Last few weeks we were busy trying to make Azure habitable using Terraform. Let’s see if we were able to plant anything.

Introduction to Terraform

There are many tools to choose from if you want to enter the DevOps game. If you browse the net long enough you will most certainly encounter things like Chef, Puppet, or Ansible. Most of those technologies are well established at this point and you can find many comparison charts out there. Still, it’s sometimes hard to choose when all the apples look red and delicious. In this article, we want to take a look at something that became pretty much the default option for provisioning tools - Terraform. Our target? The exotic cloud jungle that has taken the world by storm - Azure.

Before we will try to create a habitat for ourselves we need to ask a serious question - what do we need? Let’s assume that we want to have the ability to run a PySpark Notebook application. The app itself will change a lot because it will be constantly improved by our Not Exactly Cheap Data Science Team and we want to maintain a reliable deployment process. What would we need to achieve that? Mostly likely a way to provision the PySpark cluster, a bit of persistent storage, and just to be sure, at least a basic method to secure all of this. In terms of the Azure world, we will use Azure Storage, Azure Databricks, and a mix of User and Service Principals. We could certainly use some automation over here. Since the Azure Platform does not support any meta-language to do this, we will borrow some provisioning powers from Terraform. Now, another important question - what exactly is Terraform?
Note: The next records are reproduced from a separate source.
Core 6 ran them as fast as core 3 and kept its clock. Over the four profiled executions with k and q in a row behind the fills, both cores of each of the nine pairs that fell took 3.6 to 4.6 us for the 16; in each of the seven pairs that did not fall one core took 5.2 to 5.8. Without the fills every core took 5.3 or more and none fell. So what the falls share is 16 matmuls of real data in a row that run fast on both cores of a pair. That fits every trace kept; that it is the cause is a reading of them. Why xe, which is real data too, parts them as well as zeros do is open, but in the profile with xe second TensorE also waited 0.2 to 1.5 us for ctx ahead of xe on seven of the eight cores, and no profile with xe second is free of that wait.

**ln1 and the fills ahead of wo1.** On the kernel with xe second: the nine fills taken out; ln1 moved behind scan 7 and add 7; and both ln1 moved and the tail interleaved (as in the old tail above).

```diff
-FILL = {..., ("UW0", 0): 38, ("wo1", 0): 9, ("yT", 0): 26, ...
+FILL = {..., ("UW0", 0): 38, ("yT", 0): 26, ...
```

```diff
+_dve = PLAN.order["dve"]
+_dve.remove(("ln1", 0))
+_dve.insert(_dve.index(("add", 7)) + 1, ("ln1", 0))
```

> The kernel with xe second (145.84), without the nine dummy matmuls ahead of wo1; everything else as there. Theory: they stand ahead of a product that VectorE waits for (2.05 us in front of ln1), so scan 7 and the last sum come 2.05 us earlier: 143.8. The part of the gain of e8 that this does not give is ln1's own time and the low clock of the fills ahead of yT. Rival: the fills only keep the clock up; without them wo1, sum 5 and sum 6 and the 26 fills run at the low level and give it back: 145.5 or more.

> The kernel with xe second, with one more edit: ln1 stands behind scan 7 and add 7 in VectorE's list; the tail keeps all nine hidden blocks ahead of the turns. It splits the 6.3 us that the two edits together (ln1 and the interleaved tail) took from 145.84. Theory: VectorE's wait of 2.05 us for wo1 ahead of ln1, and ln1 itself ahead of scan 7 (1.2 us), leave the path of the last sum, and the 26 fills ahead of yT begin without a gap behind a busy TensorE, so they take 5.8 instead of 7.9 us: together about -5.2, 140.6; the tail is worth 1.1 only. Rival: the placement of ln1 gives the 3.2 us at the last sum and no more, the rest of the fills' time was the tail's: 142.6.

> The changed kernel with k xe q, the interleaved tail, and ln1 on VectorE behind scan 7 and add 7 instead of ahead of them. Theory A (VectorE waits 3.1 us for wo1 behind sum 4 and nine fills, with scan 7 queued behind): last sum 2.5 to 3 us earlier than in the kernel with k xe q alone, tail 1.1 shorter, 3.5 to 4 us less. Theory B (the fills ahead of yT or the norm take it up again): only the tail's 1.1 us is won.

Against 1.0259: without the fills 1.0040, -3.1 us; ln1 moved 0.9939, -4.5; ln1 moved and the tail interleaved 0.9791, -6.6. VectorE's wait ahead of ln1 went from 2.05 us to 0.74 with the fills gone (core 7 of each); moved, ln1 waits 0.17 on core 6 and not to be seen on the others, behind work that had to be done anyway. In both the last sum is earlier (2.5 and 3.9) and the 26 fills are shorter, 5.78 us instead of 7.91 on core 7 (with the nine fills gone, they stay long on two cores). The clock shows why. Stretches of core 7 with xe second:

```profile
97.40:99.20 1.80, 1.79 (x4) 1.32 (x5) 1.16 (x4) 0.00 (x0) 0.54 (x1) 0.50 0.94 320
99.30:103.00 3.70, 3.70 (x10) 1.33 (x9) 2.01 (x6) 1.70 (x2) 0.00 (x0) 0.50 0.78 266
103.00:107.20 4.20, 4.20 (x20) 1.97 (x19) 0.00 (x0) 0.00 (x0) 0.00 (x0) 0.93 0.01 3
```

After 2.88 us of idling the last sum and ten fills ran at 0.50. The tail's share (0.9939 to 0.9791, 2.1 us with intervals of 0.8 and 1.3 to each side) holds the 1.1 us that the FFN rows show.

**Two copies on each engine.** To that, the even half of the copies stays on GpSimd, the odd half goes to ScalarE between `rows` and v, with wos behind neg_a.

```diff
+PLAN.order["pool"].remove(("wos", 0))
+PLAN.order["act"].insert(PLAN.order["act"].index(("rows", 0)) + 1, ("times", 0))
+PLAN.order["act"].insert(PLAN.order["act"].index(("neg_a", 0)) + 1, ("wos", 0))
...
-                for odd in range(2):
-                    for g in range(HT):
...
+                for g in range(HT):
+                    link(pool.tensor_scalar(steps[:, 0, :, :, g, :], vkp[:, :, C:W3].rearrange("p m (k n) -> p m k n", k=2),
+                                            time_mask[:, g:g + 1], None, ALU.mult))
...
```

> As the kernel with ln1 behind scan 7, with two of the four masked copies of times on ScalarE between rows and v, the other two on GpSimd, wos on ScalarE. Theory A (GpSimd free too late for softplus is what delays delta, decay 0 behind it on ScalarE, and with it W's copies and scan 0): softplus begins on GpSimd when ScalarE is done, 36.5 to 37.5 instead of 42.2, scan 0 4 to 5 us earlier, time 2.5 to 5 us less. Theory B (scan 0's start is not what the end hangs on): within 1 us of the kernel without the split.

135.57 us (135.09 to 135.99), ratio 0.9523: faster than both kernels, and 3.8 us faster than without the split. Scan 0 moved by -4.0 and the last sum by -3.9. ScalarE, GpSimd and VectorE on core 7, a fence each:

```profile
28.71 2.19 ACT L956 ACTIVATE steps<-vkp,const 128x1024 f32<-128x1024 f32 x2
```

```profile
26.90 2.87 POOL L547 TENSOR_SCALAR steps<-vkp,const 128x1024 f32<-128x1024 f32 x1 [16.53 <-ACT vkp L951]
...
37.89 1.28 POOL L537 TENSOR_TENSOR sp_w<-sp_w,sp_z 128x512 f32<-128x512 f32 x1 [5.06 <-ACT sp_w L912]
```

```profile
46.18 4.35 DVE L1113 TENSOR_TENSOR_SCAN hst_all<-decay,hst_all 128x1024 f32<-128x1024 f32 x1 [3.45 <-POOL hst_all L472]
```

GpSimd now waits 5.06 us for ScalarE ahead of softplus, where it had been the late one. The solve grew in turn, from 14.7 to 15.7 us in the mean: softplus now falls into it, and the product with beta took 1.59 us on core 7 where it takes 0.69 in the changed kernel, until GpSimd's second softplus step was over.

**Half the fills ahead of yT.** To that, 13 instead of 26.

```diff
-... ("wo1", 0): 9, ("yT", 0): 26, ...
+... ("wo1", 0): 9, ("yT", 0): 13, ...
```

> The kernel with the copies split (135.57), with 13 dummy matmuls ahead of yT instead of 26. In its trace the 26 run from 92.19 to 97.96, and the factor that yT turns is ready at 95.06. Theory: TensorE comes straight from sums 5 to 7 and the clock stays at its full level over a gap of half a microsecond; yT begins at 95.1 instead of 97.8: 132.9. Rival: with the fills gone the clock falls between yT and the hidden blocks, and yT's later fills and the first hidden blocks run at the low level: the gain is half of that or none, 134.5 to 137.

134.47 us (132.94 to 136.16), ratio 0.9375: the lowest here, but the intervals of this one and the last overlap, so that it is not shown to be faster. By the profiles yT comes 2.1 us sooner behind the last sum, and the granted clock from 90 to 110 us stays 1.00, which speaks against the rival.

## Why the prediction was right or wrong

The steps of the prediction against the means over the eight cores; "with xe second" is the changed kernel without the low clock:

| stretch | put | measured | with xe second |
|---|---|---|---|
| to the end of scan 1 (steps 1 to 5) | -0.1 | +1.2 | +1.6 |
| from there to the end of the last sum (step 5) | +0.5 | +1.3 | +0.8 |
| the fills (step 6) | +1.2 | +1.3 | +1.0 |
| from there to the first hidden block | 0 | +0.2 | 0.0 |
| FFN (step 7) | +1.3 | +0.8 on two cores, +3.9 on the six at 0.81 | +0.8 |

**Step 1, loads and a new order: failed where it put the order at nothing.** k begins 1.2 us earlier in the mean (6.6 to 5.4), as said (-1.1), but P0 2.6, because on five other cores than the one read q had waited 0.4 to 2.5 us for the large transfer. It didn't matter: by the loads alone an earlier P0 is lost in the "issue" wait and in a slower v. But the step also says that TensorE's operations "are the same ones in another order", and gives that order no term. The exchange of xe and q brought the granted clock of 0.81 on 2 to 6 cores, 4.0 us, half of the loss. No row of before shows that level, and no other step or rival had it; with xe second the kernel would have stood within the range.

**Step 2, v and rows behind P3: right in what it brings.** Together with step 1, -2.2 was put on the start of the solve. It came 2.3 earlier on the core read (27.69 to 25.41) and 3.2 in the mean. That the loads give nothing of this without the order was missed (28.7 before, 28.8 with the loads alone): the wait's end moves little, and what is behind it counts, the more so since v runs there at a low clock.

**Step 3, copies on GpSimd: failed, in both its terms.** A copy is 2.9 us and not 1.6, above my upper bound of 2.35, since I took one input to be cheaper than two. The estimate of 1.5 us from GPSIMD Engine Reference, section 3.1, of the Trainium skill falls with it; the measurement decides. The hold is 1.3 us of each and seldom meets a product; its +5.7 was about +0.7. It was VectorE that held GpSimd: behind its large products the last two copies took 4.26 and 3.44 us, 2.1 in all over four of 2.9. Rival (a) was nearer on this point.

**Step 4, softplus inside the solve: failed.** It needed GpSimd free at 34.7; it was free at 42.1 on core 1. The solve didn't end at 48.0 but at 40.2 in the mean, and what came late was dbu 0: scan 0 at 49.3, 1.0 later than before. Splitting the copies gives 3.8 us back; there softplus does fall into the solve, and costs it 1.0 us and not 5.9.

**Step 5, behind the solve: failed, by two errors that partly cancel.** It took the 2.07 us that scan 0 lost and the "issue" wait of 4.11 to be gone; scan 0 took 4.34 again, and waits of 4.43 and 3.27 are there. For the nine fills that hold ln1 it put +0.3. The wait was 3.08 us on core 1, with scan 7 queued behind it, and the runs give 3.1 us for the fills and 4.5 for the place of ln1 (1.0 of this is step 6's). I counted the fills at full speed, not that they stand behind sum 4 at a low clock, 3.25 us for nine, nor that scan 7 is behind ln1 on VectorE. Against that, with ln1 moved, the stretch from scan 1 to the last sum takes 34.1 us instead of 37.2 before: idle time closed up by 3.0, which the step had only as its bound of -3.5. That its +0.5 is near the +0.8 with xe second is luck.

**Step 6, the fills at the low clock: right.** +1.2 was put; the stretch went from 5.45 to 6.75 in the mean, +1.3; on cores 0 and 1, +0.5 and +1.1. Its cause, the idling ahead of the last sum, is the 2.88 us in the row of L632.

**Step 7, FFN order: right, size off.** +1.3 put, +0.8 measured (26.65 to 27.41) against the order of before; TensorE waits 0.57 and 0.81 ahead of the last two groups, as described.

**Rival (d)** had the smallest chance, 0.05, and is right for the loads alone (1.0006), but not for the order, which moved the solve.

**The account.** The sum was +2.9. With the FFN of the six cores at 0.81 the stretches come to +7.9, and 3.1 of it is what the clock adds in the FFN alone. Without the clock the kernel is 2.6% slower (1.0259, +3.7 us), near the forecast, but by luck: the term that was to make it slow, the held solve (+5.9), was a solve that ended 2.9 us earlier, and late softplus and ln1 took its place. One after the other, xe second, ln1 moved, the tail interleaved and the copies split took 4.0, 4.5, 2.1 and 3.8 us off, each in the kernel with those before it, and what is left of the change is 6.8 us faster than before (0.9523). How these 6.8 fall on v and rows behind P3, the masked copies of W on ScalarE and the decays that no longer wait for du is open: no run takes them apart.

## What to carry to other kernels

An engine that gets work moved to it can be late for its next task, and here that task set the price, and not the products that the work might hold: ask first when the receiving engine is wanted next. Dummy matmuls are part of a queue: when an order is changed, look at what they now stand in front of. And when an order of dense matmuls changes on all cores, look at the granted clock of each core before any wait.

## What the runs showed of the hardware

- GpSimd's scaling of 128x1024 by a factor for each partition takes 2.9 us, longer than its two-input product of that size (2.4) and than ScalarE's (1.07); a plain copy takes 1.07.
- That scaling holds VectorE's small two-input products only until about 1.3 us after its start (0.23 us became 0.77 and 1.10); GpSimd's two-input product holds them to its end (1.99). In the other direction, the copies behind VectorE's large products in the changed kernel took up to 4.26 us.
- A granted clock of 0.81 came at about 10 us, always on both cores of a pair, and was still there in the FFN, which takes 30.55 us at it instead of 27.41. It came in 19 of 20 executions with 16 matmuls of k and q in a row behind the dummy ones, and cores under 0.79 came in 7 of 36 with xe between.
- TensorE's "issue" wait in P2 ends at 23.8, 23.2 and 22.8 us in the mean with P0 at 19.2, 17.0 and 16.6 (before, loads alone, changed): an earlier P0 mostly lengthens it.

As the excerpt from producers webpage summarizes:

Terraform allows infrastructure to be expressed as code in a simple, human readable language called HCL (HashiCorp Configuration Language). It reads configuration files and provides an execution plan of changes, which can be reviewed for safety and then applied and provisioned.

What it means is that Terraform is a declarative DSL (domain-specific language) that allows us to specify what do we want to get, without mentioning how to achieve that. How is this possible? Well, mostly thanks to the power of FOSS community and the widespread adoption of the technology itself. For every piece of software that wants to allow itself to be managed by Terraform a provider and a set of modules needs to be written. Those are created not by the end-user, but by the developers of the original product (or the community around it). Since so many things can already be integrated using Terraform, it’s in the best interest of producers of The Next Big Thing to provide this integration.

Pros of this solution?

  • very easy to start, simple markdown
  • pretty good documentation
  • wide adoption means that for most cases examples float around the internet
  • a lot of existing technologies available (1256 providers and 6409 modules as of today)
  • can help automate a lot of menial work
  • everything depends on the module developers - you don’t have to care
  • you can bundle complex configurations into your own custom modules and share those

Cons?

  • if there is no provider available, then the only thing you can do is cry
  • exotic modules and use cases might be problematic
  • everything depends on the module developers - if some use case is not covered, then it’s not covered, period

First setup

For the purpose of this article, we will use Terraform 0.14.9 and will assume that the reader is already familiar with Azure Platform, but the concepts themselves should not be too complex and therefore accessible without prior knowledge (a quick DuckDuckGo search might be required, sorry).

First thing first - we need to set up Terraform. Depending on your OS mileage may vary, but the simplest way is to just download the binary and add a PATH entry. Next, what you want to do is to set up the az cli tool and run az login. This will allow you to manage objects on Azure Platform from local setup (assuming that you have the rights to do so).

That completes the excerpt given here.